Minola was perplexed. She did not see what right he could have to control the coming contest in any way, and still less, what right she could have to influence him in doing so. The dilemma was one in which no previous experience could well guide her. She much wished she had Mr. Money at hand to give her a word of counsel.
"Come, Miss Grey, make up your mind--or rather tell me what you have already made up your mind to, for I am sure you have not been waiting until now to form an opinion. Which of these two men do you want to see in Parliament?"
There did not seem any particular reason why Minola or any girl might not say in plain words which of two candidates she would rather see successful.
Mr. St. Paul appeared to understand her difficulty, for he said in an encouraging way--
"After all, you know, if you had women's rights and all that sort of thing, you would have to give your vote for one or other of these fellows, and I dare say you would be expected to take the stump for your favorite candidate. So there really can't be any very serious objection to your telling me in confidence which of the two you want to win."
Minola could not see how there could be any objection on any moral principle she could think of just then--being in truth a little confused and puzzled--to her giving a voice to the wish she had formed about the election.

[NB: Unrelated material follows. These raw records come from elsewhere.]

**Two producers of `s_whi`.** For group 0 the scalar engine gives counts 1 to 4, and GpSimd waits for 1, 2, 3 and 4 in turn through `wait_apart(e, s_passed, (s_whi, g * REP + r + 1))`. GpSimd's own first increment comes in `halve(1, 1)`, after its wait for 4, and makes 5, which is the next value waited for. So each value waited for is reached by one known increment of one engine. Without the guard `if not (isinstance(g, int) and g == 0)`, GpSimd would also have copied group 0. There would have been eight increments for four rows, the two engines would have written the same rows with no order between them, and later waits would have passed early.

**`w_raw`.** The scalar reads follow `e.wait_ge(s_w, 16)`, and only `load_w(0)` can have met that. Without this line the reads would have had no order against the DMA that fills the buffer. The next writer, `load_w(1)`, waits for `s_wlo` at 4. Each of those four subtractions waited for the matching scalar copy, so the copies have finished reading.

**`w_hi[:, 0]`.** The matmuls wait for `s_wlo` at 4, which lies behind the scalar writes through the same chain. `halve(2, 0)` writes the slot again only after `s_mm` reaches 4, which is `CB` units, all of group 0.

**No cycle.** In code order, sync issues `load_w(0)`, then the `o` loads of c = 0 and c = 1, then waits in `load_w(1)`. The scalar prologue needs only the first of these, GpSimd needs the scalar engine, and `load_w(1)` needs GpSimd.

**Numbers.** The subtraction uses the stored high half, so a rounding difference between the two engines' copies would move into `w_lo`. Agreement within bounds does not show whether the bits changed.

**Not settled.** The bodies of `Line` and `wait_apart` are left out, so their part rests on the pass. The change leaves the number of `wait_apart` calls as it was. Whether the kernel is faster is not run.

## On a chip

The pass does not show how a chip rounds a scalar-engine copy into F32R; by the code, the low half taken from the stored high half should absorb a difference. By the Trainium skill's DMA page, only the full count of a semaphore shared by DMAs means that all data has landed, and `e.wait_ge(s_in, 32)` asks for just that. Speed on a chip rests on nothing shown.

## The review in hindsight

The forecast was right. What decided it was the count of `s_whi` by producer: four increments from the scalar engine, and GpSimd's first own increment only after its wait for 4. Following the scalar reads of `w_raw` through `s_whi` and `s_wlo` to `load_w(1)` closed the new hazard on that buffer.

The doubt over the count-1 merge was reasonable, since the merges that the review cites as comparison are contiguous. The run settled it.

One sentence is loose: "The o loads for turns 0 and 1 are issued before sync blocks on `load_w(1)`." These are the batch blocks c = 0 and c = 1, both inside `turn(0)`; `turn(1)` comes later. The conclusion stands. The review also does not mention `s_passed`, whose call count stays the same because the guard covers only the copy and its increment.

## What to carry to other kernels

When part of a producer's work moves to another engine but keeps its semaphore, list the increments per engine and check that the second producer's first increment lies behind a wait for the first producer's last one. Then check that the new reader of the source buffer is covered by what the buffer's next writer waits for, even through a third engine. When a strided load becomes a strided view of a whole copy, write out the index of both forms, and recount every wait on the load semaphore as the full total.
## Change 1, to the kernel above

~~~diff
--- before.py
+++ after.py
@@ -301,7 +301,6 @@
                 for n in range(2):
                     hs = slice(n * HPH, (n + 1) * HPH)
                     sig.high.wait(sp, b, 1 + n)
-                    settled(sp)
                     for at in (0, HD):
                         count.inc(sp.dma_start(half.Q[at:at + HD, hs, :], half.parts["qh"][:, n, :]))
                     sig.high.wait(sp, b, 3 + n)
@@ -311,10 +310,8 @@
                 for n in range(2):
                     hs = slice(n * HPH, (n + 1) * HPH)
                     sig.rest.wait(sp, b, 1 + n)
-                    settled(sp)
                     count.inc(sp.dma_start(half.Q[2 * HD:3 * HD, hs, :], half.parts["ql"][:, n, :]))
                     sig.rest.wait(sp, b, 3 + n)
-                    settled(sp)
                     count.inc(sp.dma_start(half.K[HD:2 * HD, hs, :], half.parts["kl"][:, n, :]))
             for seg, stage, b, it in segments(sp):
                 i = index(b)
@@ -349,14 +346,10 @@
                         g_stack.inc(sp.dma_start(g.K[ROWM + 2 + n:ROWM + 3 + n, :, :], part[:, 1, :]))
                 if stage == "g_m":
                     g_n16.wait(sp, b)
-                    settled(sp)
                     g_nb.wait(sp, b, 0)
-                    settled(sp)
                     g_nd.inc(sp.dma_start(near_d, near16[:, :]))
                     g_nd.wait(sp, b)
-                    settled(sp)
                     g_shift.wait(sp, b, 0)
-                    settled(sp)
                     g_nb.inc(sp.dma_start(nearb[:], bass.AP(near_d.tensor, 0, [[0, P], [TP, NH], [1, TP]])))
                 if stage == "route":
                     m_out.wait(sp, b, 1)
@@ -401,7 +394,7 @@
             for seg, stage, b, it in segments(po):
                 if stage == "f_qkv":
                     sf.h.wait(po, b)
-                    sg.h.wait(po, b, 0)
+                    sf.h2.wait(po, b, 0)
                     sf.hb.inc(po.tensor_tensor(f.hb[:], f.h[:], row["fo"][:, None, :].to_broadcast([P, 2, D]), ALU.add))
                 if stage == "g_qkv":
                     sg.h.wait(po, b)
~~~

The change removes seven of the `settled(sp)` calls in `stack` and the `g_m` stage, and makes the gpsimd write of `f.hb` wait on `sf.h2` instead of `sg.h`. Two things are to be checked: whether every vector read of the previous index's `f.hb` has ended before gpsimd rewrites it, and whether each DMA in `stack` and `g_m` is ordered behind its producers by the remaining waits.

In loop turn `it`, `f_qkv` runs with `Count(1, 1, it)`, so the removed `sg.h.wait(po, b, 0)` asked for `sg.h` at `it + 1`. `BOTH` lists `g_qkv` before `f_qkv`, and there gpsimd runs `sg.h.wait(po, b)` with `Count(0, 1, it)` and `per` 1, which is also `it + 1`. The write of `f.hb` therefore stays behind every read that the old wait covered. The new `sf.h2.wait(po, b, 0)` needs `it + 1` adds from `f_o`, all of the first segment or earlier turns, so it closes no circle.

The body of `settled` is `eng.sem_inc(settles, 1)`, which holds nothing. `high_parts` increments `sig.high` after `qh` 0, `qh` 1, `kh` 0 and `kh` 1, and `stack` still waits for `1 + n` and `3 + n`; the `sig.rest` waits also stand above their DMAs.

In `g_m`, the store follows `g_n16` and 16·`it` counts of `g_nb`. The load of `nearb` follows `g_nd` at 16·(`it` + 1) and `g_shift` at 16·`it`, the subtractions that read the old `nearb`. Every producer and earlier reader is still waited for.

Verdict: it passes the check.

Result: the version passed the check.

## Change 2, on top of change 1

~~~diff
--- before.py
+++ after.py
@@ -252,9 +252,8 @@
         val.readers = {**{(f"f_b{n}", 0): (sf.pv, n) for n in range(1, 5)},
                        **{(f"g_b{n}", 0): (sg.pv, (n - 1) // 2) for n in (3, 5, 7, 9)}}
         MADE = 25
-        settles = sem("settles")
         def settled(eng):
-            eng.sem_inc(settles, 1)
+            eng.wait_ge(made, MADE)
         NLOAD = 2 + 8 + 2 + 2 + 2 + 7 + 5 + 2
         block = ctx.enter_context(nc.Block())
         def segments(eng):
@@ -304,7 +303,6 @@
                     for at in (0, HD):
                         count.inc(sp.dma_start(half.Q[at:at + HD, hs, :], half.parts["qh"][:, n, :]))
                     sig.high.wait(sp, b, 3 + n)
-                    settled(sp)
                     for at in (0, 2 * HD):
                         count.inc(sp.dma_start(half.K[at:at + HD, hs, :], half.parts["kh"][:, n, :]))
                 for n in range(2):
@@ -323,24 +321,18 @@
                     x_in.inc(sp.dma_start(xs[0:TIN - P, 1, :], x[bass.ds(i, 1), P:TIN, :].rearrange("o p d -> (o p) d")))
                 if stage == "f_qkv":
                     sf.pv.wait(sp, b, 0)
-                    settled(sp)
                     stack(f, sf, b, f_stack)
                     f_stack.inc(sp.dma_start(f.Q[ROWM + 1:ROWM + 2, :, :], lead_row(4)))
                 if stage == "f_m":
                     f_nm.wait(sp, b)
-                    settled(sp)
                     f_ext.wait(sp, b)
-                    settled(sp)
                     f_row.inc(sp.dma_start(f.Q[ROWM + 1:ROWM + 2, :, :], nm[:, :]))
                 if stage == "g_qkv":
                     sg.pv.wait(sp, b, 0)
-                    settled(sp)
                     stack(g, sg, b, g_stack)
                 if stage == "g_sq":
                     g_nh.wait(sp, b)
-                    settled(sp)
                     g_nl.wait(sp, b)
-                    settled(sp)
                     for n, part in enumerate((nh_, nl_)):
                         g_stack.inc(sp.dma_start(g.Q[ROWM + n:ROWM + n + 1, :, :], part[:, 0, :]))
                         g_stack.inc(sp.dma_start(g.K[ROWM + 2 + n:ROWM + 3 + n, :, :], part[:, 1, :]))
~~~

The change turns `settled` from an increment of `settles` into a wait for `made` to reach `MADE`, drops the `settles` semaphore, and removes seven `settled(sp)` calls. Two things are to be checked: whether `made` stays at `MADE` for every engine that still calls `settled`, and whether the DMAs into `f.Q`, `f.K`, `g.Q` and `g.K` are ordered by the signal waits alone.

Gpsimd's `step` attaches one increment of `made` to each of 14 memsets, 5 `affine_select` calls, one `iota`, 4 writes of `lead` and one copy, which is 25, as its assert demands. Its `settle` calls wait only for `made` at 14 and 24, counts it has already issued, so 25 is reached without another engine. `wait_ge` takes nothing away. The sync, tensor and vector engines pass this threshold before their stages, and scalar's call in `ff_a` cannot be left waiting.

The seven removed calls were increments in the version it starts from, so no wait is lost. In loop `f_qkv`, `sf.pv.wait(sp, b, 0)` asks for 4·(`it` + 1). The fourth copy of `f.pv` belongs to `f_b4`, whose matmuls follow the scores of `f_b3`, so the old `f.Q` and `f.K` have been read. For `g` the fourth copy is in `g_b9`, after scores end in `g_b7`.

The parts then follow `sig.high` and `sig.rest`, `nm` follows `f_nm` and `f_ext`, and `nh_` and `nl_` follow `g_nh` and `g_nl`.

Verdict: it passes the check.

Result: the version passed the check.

"It's not the speaking out of my wish that gives me any doubt," she said; "it is the condition under which you want me to speak. I seem to be doing something that I have no right to do--that is, Mr. St. Paul, if you are serious."
"I remember reading, long ago," he said, "some Arabian Nights' story, or something of the kind, about a king, I think it was, who was brought at night to some mysterious place and told to cut a rope there, and that something or other would happen, he did not know what or when. The thing seemed very simple, and yet he didn't quite like to do it without knowing why, and how, and all about it. It strikes me that you seem to be in the same sort of fix."
"So I am; just the same. Why can't you tell me what you are going to do?"